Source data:
============

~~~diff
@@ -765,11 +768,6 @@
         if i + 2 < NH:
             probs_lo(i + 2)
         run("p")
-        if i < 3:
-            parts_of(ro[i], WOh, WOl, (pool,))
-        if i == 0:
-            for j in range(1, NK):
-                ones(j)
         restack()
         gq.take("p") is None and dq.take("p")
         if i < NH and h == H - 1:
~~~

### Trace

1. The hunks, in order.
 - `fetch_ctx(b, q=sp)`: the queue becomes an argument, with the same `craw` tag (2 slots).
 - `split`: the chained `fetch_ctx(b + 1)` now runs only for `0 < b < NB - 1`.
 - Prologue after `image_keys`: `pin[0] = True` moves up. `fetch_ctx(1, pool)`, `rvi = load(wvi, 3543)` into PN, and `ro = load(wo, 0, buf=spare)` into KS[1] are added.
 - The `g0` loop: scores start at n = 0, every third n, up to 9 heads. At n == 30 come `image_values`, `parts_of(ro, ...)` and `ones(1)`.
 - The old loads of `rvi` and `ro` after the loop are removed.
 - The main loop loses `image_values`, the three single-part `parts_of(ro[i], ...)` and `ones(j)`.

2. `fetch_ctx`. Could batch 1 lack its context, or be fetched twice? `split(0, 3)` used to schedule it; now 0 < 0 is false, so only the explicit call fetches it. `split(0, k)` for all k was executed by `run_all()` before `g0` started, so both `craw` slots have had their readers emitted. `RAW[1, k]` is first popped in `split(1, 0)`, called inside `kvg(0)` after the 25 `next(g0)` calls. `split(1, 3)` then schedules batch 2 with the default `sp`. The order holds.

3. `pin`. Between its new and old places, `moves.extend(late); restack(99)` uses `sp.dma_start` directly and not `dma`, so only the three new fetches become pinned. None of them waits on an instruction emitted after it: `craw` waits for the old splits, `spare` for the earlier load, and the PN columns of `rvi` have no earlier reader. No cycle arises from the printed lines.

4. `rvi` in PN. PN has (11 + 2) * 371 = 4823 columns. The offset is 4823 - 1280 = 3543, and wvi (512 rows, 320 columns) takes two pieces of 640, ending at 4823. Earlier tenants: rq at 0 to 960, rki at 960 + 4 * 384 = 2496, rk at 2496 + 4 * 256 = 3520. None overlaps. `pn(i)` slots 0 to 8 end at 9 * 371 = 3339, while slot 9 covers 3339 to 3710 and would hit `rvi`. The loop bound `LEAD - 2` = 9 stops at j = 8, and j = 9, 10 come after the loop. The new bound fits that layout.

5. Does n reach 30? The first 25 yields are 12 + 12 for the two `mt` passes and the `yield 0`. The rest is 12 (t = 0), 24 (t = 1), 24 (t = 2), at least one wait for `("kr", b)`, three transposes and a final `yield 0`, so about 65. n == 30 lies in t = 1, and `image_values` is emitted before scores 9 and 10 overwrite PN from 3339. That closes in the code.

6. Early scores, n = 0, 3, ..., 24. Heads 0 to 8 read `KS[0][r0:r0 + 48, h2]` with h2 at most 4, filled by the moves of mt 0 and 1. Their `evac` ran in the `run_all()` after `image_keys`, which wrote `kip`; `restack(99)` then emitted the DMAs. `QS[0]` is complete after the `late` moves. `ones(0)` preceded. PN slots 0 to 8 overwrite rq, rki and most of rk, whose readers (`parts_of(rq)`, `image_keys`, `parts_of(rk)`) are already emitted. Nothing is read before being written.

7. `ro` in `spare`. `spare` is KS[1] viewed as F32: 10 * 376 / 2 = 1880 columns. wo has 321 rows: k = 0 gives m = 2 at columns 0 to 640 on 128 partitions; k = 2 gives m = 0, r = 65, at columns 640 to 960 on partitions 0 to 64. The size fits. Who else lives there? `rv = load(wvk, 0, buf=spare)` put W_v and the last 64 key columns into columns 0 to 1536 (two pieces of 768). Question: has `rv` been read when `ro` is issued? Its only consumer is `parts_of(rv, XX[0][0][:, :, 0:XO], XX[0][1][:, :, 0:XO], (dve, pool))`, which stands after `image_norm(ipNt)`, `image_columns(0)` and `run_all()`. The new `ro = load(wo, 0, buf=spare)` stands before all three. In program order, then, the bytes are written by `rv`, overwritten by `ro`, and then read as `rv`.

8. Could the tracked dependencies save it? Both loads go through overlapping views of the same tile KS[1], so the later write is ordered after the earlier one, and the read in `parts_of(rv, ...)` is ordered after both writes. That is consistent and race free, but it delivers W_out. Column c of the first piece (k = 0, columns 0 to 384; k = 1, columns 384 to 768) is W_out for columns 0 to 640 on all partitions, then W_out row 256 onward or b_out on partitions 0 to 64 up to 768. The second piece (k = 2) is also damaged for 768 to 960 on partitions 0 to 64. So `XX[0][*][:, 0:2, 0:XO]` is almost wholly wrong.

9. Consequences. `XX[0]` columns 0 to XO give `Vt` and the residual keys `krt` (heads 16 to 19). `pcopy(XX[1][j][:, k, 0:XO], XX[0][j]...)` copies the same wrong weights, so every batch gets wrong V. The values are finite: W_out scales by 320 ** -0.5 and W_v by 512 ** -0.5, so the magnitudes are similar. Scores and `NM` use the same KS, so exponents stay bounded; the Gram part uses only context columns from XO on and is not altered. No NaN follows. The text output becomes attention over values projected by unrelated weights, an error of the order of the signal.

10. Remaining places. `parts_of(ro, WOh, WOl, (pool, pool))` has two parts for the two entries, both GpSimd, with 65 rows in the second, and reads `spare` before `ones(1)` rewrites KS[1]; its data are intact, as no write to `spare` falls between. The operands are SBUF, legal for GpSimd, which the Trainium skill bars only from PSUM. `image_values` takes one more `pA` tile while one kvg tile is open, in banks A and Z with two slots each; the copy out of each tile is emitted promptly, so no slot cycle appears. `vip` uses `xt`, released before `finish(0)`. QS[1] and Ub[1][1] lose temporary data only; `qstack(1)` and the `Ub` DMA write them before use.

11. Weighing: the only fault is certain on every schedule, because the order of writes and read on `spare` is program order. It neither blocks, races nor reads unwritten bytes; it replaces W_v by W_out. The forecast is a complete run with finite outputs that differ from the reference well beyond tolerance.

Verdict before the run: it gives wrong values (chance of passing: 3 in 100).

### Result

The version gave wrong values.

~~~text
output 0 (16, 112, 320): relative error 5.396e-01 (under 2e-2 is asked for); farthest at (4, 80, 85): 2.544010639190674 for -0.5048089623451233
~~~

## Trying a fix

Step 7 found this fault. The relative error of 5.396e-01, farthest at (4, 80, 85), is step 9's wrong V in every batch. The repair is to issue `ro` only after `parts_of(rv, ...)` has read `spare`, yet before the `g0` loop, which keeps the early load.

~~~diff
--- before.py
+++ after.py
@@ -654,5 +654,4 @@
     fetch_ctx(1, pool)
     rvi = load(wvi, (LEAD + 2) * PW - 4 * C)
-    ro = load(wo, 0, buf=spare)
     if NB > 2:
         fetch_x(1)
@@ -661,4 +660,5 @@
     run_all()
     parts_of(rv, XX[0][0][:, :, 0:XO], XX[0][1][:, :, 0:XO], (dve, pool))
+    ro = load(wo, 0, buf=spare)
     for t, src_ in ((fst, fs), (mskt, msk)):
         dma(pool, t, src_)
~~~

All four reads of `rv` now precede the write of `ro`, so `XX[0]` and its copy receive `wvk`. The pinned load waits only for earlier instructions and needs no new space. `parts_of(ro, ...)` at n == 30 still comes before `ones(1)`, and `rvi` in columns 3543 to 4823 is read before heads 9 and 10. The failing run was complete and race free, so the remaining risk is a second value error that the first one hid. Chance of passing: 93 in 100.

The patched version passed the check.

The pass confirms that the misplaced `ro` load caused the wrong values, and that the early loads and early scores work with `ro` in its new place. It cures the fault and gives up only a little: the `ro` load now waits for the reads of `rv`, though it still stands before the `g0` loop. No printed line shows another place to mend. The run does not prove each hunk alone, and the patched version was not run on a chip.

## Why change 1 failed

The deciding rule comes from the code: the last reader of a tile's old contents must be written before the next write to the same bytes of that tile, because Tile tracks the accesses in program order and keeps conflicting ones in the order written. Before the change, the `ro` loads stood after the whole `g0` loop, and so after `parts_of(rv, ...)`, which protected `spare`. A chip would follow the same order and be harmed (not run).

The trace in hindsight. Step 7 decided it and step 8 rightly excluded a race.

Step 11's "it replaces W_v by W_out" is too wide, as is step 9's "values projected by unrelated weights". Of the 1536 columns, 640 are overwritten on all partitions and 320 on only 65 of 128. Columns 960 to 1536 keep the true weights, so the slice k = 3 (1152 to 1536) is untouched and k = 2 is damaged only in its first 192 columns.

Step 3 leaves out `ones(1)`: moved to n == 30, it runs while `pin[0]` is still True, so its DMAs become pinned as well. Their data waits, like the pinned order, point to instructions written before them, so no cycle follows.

============

-- Work to be completed --
Give again, exactly as written, every line from the first one above through the line that has "The order holds." in it.

-- Result of this task --
~~~diff
@@ -765,11 +768,6 @@
         if i + 2 < NH:
             probs_lo(i + 2)
         run("p")
-        if i < 3:
-            parts_of(ro[i], WOh, WOl, (pool,))
-        if i == 0:
-            for j in range(1, NK):
-                ones(j)
         restack()
         gq.take("p") is None and dq.take("p")
         if i < NH and h == H - 1:
~~~

### Trace

1. The hunks, in order.
 - `fetch_ctx(b, q=sp)`: the queue becomes an argument, with the same `craw` tag (2 slots).
 - `split`: the chained `fetch_ctx(b + 1)` now runs only for `0 < b < NB - 1`.
 - Prologue after `image_keys`: `pin[0] = True` moves up. `fetch_ctx(1, pool)`, `rvi = load(wvi, 3543)` into PN, and `ro = load(wo, 0, buf=spare)` into KS[1] are added.
 - The `g0` loop: scores start at n = 0, every third n, up to 9 heads. At n == 30 come `image_values`, `parts_of(ro, ...)` and `ones(1)`.
 - The old loads of `rvi` and `ro` after the loop are removed.
 - The main loop loses `image_values`, the three single-part `parts_of(ro[i], ...)` and `ones(j)`.

2. `fetch_ctx`. Could batch 1 lack its context, or be fetched twice? `split(0, 3)` used to schedule it; now 0 < 0 is false, so only the explicit call fetches it. `split(0, k)` for all k was executed by `run_all()` before `g0` started, so both `craw` slots have had their readers emitted. `RAW[1, k]` is first popped in `split(1, 0)`, called inside `kvg(0)` after the 25 `next(g0)` calls. `split(1, 3)` then schedules batch 2 with the default `sp`. The order holds.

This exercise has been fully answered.